The Governor of the French Central Bank warned on Wednesday that if privately issued dollar-pegged stablecoins become the dominant form of tokenized finance, there is a risk that central banks could lose control over currency. This statement comes amid public disagreements among global policymakers and executives in the cryptocurrency industry about who will be responsible for the next phase of the financial system.

At a panel discussion held at the World Economic Forum (WEF), the Governor of the French Central Bank, François Villeroy de Galhau, defined tokenization not merely as a technological upgrade but as a matter of sovereignty. He emphasized that if private digital currencies outpace public money, emerging economies could experience an accelerated dollarization phenomenon.
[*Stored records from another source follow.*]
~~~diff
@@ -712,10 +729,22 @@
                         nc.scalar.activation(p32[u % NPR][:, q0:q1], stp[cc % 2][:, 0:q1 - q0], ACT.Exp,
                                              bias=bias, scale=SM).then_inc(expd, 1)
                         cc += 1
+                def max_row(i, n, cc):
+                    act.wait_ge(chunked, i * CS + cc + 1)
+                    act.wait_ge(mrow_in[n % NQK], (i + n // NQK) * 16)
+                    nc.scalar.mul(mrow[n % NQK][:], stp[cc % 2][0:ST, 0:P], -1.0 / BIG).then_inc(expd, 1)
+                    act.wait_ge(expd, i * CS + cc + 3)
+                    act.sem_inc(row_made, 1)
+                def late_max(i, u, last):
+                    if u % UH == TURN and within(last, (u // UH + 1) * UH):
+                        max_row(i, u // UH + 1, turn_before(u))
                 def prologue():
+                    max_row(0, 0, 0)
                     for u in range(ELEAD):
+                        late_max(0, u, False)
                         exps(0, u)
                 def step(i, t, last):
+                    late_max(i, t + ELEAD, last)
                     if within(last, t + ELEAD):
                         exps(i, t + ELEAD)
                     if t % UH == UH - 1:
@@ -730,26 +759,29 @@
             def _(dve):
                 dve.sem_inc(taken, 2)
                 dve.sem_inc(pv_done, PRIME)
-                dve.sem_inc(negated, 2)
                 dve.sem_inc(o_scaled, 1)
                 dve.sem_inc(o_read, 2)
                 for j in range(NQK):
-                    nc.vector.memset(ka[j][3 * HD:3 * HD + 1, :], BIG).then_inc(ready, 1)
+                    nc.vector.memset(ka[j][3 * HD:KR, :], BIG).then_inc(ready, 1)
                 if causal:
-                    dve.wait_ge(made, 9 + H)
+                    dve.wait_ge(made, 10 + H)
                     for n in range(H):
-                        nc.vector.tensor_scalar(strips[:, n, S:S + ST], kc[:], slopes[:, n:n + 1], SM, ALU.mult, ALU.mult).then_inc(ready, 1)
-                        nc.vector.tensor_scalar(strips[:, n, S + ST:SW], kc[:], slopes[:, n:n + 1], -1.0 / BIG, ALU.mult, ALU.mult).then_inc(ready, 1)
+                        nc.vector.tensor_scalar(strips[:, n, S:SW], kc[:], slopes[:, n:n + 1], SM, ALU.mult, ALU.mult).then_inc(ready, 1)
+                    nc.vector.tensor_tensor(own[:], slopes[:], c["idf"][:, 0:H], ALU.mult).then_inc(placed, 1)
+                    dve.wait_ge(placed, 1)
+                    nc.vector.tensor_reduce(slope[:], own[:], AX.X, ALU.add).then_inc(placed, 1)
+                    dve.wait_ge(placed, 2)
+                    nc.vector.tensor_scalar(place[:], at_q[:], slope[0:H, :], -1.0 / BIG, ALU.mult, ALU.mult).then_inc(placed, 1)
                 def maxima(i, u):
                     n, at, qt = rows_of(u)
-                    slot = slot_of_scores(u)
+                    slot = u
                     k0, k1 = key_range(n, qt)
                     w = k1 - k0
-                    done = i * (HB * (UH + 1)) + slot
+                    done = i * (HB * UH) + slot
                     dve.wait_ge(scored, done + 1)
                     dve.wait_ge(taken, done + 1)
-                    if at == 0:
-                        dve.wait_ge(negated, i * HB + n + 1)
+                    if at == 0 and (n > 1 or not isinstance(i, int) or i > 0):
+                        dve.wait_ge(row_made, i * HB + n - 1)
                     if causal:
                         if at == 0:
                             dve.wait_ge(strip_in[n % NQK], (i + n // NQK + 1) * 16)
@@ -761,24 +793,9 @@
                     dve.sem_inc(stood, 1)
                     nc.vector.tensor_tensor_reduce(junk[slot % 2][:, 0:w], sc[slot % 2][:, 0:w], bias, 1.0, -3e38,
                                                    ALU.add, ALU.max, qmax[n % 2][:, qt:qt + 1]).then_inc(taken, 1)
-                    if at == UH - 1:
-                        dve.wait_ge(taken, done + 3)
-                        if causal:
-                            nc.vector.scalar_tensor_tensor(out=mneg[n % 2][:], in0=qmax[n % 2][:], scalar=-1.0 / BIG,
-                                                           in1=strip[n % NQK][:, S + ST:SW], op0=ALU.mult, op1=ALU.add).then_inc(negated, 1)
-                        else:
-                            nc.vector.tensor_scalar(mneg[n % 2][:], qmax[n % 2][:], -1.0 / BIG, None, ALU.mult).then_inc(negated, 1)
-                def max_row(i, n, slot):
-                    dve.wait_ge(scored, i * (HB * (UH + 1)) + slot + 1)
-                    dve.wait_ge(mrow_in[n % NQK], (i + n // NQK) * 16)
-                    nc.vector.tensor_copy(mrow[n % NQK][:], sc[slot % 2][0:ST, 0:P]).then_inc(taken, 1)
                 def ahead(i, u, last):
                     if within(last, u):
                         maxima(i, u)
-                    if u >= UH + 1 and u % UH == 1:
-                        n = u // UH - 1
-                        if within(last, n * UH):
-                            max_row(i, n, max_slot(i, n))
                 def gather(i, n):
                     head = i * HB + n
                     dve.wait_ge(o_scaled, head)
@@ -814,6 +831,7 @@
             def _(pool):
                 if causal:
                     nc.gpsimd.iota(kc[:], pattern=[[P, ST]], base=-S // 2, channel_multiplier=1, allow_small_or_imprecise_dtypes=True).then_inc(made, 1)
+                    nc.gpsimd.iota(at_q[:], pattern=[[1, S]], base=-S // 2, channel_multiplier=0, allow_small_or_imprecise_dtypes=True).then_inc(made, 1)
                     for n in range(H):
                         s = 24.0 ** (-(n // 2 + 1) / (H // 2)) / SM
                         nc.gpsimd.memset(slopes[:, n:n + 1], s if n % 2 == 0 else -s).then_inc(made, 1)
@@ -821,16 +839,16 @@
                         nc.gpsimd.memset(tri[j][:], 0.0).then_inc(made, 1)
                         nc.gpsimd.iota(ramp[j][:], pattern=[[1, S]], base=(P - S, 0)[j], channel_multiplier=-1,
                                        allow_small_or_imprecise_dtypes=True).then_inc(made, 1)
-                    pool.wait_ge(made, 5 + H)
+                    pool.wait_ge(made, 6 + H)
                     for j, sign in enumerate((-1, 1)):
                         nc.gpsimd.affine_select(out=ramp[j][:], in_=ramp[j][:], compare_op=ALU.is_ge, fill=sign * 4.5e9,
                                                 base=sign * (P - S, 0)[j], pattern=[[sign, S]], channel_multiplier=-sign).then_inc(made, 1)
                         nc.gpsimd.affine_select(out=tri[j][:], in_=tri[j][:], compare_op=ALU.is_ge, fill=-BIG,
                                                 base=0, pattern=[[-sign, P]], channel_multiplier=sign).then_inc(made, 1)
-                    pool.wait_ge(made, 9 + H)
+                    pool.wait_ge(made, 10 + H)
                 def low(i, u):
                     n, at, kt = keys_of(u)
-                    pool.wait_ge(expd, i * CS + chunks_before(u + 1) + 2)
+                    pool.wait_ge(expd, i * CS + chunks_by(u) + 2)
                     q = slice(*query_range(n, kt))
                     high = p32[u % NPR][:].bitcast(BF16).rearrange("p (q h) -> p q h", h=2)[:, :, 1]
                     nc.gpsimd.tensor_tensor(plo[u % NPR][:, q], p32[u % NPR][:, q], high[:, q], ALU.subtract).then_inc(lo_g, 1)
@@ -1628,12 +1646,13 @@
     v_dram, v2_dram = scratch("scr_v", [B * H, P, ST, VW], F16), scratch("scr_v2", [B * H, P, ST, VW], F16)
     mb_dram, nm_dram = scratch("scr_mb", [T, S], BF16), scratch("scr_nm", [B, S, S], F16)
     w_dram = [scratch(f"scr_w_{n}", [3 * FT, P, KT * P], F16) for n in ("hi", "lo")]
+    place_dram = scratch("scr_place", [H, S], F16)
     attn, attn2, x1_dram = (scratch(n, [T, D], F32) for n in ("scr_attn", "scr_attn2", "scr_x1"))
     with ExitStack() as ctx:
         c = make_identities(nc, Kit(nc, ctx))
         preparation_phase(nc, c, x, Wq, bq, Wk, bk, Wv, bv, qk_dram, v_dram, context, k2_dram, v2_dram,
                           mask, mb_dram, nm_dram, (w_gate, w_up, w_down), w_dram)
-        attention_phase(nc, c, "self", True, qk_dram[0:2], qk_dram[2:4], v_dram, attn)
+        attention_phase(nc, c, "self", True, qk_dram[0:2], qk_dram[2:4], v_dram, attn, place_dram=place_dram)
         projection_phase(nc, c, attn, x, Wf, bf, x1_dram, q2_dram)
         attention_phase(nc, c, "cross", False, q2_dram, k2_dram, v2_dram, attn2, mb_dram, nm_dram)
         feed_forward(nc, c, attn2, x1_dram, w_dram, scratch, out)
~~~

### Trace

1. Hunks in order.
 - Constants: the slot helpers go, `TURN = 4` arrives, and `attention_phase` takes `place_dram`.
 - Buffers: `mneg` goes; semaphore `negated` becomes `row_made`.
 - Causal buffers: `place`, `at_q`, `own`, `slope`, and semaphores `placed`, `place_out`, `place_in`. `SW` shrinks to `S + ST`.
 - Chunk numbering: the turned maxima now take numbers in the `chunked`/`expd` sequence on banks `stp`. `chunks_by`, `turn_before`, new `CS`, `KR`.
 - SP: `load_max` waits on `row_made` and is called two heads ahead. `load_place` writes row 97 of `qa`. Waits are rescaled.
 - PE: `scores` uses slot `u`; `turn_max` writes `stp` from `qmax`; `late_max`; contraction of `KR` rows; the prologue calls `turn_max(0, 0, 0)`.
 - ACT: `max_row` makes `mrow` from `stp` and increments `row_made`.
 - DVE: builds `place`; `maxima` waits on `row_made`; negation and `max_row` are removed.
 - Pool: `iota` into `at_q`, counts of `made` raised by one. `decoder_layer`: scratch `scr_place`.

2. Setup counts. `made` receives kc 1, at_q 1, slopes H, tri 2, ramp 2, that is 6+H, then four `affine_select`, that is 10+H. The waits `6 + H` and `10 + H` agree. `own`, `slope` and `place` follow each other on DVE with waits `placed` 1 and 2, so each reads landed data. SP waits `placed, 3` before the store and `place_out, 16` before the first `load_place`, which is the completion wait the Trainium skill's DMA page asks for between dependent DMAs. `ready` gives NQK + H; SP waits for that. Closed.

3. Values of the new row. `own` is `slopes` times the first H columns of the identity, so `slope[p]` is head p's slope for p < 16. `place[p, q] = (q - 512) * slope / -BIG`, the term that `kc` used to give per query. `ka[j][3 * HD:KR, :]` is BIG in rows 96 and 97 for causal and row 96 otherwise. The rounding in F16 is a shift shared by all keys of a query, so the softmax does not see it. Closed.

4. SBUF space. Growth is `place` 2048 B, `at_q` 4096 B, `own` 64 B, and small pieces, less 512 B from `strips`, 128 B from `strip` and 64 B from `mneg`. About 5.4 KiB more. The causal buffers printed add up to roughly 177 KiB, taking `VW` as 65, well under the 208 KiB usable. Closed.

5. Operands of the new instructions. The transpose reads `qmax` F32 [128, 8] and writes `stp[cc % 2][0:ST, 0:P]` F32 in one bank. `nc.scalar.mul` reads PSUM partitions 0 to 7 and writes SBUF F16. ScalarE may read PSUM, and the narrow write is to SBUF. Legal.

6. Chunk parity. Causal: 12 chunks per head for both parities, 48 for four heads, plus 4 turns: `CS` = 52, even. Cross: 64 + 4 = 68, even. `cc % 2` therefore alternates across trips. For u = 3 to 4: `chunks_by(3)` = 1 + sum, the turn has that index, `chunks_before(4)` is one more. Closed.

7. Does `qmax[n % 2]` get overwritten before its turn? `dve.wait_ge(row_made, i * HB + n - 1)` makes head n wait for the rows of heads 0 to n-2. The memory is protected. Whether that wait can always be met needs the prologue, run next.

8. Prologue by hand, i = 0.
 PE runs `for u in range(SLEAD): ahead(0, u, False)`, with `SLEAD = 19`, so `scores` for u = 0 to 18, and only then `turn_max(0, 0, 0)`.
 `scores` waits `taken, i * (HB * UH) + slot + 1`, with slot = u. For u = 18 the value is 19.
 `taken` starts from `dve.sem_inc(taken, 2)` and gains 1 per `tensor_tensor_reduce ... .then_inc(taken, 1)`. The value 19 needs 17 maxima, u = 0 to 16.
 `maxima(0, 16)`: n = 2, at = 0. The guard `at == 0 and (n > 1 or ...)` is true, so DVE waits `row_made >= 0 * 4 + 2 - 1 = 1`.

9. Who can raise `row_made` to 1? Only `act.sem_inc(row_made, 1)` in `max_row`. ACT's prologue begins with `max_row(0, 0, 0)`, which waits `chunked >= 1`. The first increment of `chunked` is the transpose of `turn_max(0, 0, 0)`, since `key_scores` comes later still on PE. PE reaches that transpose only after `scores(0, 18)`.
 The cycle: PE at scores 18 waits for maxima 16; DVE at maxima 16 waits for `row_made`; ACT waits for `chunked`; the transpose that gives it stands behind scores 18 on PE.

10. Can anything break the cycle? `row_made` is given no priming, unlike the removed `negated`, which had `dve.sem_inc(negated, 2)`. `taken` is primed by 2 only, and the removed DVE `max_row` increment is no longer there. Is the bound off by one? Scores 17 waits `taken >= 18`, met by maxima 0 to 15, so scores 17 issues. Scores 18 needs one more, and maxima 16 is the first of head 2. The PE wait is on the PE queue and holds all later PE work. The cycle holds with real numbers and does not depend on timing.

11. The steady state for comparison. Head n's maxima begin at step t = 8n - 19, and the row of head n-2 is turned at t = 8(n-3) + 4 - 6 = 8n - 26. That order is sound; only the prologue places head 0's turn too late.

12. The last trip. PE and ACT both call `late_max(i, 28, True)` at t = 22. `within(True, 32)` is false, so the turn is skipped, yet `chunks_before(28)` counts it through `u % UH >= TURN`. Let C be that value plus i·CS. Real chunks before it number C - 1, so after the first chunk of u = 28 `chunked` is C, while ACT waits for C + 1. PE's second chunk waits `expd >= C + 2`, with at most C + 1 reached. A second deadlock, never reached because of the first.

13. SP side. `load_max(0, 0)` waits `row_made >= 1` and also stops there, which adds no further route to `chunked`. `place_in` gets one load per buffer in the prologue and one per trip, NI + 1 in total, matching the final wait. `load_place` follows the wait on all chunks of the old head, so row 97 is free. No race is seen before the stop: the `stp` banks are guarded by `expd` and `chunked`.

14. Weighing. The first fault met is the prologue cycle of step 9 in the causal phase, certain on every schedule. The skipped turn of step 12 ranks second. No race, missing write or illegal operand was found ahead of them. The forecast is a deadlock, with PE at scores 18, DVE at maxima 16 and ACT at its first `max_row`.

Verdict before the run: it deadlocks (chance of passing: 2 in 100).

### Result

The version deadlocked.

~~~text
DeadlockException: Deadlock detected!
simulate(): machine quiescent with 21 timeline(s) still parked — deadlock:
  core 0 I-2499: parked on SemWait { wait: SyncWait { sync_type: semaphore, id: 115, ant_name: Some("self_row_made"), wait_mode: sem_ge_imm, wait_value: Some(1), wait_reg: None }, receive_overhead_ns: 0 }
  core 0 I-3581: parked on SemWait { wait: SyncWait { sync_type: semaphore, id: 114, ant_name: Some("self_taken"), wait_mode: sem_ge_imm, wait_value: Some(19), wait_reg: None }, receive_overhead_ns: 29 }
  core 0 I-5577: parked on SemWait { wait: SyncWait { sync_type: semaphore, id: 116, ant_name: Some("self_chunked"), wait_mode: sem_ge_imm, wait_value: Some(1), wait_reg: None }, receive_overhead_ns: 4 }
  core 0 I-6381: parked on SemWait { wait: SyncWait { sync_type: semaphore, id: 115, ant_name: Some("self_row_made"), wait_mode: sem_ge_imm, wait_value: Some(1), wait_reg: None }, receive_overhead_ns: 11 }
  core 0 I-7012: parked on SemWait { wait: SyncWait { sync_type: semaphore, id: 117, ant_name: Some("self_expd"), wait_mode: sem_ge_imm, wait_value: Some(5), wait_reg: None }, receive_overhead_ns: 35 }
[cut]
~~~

BIS General Manager Agustín Carstens acknowledged that tokenization would lower costs and improve payments through the delivery-versus-payment mechanism, while emphasizing that currency must remain a public function associated with democratic accountability.

He stated that if a future dominated by private issuers based in the U.S. comes to fruition, it will raise serious questions and challenges for countries that lose monetary autonomy.

To address these risks, Europe is prioritizing wholesale central bank digital currency (CBDC) infrastructure, explaining that it will conduct a pilot focused on financial market payments this year, confirming that it is a project for financial market payments, not retail payments.

Banks as trusted infrastructure

Bill Winters, CEO of Standard Chartered PLC, who participated in the same discussion, said that while most assets will ultimately be settled in digital form, the path will vary according to regulations in over 60 jurisdictions.

He positioned banks as trusted custodians of both financial products and infrastructure, arguing that governments will not easily relinquish control over the financial system's 'pipes'.